_RAW DATA_
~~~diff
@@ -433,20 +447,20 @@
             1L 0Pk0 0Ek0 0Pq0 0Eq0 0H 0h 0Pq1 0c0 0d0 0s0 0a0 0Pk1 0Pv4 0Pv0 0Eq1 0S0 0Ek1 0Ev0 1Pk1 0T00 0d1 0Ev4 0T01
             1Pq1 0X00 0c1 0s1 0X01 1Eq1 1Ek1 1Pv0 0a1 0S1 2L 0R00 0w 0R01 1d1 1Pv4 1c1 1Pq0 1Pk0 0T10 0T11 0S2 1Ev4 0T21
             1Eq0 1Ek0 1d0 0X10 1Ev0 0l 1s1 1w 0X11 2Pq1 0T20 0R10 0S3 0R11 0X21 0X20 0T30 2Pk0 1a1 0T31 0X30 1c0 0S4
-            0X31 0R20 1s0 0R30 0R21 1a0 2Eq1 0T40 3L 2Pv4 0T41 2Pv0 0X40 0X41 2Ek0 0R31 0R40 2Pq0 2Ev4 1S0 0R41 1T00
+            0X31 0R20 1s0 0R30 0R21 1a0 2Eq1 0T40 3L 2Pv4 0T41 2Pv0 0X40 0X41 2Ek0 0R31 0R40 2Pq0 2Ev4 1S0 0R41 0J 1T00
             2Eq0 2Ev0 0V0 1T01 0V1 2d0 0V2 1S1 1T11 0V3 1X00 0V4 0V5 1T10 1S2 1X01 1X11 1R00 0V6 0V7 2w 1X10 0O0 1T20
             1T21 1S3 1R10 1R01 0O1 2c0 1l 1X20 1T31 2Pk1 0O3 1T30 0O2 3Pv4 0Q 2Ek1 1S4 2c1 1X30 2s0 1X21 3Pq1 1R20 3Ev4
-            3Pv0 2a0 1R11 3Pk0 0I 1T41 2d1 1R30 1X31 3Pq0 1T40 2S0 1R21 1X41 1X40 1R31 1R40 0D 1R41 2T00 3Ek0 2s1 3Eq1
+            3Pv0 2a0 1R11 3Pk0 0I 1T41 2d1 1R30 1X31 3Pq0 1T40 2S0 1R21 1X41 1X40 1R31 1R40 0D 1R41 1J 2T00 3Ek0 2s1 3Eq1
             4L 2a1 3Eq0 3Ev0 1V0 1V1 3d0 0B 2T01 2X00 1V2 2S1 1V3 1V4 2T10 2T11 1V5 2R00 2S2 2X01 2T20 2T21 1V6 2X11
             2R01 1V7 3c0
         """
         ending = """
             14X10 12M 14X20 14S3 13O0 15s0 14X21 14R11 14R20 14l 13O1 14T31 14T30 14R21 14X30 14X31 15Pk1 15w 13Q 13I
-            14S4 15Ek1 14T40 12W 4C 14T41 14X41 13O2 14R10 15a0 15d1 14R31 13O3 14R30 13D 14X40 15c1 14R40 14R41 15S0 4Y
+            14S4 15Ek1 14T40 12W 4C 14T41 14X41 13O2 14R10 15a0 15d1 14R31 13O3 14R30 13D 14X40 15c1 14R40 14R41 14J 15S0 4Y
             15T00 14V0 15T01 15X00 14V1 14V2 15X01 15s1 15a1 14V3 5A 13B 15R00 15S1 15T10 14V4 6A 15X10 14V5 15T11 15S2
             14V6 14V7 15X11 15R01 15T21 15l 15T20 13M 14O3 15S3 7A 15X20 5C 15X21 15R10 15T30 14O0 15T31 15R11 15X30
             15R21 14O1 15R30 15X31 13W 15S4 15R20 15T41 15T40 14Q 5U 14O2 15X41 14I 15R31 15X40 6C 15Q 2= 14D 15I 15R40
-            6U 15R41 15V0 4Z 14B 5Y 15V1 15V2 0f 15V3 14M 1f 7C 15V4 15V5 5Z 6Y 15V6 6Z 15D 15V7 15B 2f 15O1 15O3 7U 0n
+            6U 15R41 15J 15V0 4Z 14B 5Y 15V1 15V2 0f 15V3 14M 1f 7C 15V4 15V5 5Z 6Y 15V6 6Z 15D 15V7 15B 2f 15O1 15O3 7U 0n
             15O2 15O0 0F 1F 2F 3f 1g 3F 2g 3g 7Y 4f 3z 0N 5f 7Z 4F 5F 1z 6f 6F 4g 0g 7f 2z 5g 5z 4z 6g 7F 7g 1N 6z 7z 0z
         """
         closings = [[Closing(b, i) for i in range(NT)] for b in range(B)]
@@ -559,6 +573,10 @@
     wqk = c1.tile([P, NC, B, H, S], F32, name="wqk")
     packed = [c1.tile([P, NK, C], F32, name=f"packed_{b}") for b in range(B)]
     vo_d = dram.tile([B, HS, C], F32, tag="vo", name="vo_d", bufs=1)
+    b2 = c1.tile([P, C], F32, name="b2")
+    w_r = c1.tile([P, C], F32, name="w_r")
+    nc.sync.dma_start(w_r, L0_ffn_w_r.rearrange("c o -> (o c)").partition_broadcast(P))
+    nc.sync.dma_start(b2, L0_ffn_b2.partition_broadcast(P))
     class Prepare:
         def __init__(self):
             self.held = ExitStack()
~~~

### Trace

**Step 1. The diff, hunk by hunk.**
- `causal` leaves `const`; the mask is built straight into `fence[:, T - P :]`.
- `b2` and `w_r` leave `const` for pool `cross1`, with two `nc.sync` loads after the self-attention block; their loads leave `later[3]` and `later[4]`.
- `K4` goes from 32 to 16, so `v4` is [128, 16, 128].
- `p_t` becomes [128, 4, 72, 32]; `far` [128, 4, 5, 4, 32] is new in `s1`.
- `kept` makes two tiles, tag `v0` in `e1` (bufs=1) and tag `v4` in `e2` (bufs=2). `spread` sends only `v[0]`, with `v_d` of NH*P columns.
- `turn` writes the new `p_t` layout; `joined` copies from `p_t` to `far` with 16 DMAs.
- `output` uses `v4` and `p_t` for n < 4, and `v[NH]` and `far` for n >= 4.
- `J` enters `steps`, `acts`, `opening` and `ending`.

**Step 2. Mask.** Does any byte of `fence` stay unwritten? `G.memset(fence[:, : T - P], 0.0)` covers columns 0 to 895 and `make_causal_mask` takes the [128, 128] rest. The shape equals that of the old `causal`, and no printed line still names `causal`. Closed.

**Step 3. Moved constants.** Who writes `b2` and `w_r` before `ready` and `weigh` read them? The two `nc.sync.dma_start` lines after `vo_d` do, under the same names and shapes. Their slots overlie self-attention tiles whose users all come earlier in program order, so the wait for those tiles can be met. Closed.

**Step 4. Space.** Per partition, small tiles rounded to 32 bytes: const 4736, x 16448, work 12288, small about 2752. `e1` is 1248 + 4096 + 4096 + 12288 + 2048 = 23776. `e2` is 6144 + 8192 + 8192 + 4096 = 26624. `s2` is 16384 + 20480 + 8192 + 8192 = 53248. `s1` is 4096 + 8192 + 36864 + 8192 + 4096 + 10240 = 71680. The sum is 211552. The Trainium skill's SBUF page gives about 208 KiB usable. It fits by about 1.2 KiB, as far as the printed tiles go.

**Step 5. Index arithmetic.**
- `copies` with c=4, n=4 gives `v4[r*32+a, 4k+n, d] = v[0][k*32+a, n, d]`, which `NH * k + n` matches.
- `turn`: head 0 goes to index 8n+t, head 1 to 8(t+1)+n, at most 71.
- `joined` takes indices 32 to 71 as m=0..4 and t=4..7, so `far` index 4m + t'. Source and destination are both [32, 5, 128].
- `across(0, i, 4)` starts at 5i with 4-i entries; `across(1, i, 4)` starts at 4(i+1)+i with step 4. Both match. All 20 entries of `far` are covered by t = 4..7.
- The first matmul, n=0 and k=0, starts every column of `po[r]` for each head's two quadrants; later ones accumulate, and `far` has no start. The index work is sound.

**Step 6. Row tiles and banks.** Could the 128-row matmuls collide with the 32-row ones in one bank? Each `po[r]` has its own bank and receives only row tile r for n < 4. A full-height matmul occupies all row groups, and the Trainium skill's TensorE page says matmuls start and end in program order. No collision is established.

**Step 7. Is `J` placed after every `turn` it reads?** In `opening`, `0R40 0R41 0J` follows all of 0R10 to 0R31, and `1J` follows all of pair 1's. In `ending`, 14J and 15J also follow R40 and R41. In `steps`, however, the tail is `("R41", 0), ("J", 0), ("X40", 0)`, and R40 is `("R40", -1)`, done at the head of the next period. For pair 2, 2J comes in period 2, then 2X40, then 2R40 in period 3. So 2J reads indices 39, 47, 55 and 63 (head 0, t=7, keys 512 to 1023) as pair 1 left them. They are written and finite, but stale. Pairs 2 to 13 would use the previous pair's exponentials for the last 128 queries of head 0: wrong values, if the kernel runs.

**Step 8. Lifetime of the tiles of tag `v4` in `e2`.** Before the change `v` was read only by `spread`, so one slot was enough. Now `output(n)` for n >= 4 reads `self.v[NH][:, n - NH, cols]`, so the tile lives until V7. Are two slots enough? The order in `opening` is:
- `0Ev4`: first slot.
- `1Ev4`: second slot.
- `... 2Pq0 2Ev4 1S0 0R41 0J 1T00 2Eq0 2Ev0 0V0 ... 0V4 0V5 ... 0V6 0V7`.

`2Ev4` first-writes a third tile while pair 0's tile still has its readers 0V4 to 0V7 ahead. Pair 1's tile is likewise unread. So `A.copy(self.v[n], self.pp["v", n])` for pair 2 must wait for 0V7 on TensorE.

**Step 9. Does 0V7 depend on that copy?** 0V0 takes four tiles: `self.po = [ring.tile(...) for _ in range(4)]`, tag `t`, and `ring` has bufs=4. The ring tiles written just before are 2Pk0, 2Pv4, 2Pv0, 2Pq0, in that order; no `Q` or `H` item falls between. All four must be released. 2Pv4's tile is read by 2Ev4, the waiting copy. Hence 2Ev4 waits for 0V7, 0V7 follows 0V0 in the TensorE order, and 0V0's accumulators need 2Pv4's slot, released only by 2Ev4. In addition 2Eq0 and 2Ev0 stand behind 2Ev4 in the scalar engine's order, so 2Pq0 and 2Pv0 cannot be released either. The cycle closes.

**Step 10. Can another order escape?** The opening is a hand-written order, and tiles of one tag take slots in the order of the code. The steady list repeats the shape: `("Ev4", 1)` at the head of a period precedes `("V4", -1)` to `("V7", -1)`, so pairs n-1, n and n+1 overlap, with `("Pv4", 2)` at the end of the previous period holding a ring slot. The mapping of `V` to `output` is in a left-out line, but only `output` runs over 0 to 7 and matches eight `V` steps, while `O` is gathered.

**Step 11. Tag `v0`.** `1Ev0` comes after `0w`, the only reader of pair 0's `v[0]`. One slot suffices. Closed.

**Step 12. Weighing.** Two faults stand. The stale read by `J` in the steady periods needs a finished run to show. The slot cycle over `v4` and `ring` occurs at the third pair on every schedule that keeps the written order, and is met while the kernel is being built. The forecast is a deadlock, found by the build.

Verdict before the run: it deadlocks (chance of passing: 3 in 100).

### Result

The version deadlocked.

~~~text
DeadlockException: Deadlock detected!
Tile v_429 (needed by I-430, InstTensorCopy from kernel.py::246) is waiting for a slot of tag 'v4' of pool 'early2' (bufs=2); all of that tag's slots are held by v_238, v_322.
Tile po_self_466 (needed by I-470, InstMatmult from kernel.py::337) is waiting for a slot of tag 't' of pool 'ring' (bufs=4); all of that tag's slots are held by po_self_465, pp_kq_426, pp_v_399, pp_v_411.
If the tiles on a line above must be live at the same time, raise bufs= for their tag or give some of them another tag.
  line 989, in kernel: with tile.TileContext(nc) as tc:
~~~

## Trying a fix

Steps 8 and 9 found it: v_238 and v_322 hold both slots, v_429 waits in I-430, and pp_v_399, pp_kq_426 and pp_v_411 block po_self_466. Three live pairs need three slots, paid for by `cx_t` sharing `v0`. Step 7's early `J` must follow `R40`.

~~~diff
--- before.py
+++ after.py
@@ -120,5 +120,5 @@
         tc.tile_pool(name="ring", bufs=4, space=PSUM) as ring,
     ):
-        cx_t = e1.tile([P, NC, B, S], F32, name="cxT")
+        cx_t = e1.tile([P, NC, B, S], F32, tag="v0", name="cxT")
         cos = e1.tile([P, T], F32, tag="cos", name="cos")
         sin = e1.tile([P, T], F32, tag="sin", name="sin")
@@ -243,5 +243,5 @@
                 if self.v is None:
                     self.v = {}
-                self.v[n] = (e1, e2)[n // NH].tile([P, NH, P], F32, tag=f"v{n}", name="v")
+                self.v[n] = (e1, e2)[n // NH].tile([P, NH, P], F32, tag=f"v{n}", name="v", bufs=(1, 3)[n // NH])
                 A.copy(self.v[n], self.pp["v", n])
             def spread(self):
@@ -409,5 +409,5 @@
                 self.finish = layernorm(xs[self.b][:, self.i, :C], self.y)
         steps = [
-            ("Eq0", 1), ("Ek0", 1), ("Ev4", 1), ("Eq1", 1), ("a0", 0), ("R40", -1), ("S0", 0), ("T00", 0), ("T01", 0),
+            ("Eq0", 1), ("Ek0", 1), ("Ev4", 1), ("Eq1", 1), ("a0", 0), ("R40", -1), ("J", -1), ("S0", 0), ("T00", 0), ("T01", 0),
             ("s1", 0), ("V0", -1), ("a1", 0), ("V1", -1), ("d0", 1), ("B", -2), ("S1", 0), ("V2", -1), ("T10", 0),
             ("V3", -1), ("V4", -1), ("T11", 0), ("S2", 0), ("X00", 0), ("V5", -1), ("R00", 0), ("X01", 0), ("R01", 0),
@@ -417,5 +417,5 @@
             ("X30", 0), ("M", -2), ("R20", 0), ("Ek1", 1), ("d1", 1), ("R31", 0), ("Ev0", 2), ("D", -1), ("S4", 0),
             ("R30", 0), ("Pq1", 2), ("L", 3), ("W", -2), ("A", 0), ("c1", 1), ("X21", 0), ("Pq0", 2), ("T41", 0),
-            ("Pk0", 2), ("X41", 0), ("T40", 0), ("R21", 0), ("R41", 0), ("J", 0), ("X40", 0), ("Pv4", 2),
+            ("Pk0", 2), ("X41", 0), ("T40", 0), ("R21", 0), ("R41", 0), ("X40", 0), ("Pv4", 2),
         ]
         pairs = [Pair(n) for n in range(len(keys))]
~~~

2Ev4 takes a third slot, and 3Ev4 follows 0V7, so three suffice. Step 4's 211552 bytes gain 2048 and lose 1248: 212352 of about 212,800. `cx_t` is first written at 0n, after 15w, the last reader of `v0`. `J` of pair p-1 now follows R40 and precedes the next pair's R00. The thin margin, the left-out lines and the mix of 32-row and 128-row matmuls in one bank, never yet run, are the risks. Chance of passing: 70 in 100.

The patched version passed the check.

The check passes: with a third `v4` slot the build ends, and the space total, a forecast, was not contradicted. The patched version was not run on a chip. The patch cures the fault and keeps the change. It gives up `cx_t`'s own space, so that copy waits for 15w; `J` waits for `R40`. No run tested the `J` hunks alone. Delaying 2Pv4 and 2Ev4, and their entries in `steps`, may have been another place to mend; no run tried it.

_WORK INSTRUCTION_
Filter these records, keeping every line where the word "later" occurs.

_RESULT FOR THIS EXERCISE_
- `b2` and `w_r` leave `const` for pool `cross1`, with two `nc.sync` loads after the self-attention block; their loads leave `later[3]` and `later[4]`.
- The first matmul, n=0 and k=0, starts every column of `po[r]` for each head's two quadrants; later ones accumulate, and `far` has no start. The index work is sound.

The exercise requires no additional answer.